The emergence of data blending and why business analysts are bypassing IT to do it

In our connected world, data is here to stay. Spilling over from almost every aspect of our lives, data is brewed in the websites we visit, the retailers we shop at and conversations we have on social media.

As such, we are at a stage where the thirst for data by companies to better understand their customers and optimise their supply chain has reached the boiling point.

The importance of data in business isn’t new. Almost every company in the world has used some form of data to prospect and retarget customers. However, technological advances over the past decade have created a quicker, more frantic world, where the faster a company can access and use data, the bigger advantage they have over their competitors.

Data is still in the hands of the IT gatekeepers when it comes to data flowing in and out of departments. But it is the analysts that understand the business and understand what data is important to their business.

They are findings spreadsheets, manual processes, custom scripting or working with data specialist or IT to be too time consuming or just not powerful enough to handle their needs.
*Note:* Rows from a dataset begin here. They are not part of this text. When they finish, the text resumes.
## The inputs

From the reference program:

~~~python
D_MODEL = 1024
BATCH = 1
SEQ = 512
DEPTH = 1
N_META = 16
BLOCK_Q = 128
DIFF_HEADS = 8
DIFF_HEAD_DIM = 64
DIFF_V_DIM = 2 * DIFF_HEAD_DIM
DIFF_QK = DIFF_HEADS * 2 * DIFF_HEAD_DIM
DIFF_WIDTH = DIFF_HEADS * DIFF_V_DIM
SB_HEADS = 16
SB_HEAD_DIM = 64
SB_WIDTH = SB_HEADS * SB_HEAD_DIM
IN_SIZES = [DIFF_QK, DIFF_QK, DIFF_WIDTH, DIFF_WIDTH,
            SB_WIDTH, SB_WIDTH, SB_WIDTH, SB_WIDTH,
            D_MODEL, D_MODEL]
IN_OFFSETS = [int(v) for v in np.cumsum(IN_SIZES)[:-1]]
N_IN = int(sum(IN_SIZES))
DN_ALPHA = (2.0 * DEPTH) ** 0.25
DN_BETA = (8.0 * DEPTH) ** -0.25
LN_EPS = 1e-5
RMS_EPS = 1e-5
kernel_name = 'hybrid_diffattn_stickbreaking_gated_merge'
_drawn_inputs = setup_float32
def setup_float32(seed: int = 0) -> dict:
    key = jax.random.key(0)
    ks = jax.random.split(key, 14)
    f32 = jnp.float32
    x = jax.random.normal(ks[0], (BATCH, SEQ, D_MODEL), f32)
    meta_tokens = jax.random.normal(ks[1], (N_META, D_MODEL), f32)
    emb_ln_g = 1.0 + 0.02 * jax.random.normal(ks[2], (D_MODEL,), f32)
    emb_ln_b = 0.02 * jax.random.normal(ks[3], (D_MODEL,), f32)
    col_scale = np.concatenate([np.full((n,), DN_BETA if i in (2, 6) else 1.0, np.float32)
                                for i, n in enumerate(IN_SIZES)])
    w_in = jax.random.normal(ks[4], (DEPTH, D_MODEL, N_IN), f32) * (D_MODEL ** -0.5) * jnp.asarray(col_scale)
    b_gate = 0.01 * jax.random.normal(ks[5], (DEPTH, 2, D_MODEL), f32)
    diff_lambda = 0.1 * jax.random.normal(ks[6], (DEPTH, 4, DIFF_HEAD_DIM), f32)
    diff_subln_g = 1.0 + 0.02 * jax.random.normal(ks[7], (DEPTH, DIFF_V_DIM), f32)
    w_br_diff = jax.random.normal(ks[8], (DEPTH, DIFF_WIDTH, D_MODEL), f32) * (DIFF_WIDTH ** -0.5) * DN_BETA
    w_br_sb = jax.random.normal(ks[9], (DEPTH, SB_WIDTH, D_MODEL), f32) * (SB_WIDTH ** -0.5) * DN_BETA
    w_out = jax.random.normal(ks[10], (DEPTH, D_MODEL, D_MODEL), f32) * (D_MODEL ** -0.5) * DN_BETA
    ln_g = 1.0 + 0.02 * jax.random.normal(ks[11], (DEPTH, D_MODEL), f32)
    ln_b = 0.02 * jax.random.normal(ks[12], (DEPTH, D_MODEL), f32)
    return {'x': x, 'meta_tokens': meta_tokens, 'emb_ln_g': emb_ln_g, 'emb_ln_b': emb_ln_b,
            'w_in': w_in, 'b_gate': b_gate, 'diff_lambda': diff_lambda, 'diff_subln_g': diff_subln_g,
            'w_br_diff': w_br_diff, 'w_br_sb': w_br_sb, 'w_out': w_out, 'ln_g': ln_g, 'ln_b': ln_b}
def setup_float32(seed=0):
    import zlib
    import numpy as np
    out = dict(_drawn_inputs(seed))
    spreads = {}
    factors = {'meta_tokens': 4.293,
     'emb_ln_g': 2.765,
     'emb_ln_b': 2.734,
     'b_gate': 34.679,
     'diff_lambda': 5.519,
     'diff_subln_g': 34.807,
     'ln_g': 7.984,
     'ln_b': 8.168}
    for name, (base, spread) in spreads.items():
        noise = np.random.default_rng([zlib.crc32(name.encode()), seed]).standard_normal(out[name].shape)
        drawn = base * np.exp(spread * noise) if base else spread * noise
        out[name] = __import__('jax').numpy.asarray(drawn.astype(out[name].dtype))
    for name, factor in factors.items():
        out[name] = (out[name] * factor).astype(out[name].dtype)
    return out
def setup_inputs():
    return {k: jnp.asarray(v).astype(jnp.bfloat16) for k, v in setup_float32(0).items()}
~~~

With the emergence of data blending software, the process of combining data from multiple sources to create an actionable analytic dataset has become possible.

Data blending differs from integration and warehousing by keeping the data completely separate and only combining it to answer a specific business question.

By combining relevant data on common fields, blending in the specific information an analyst is looking for, they can understand what products or services are having the biggest impact on sales and what is driving the interest of prospective buyers.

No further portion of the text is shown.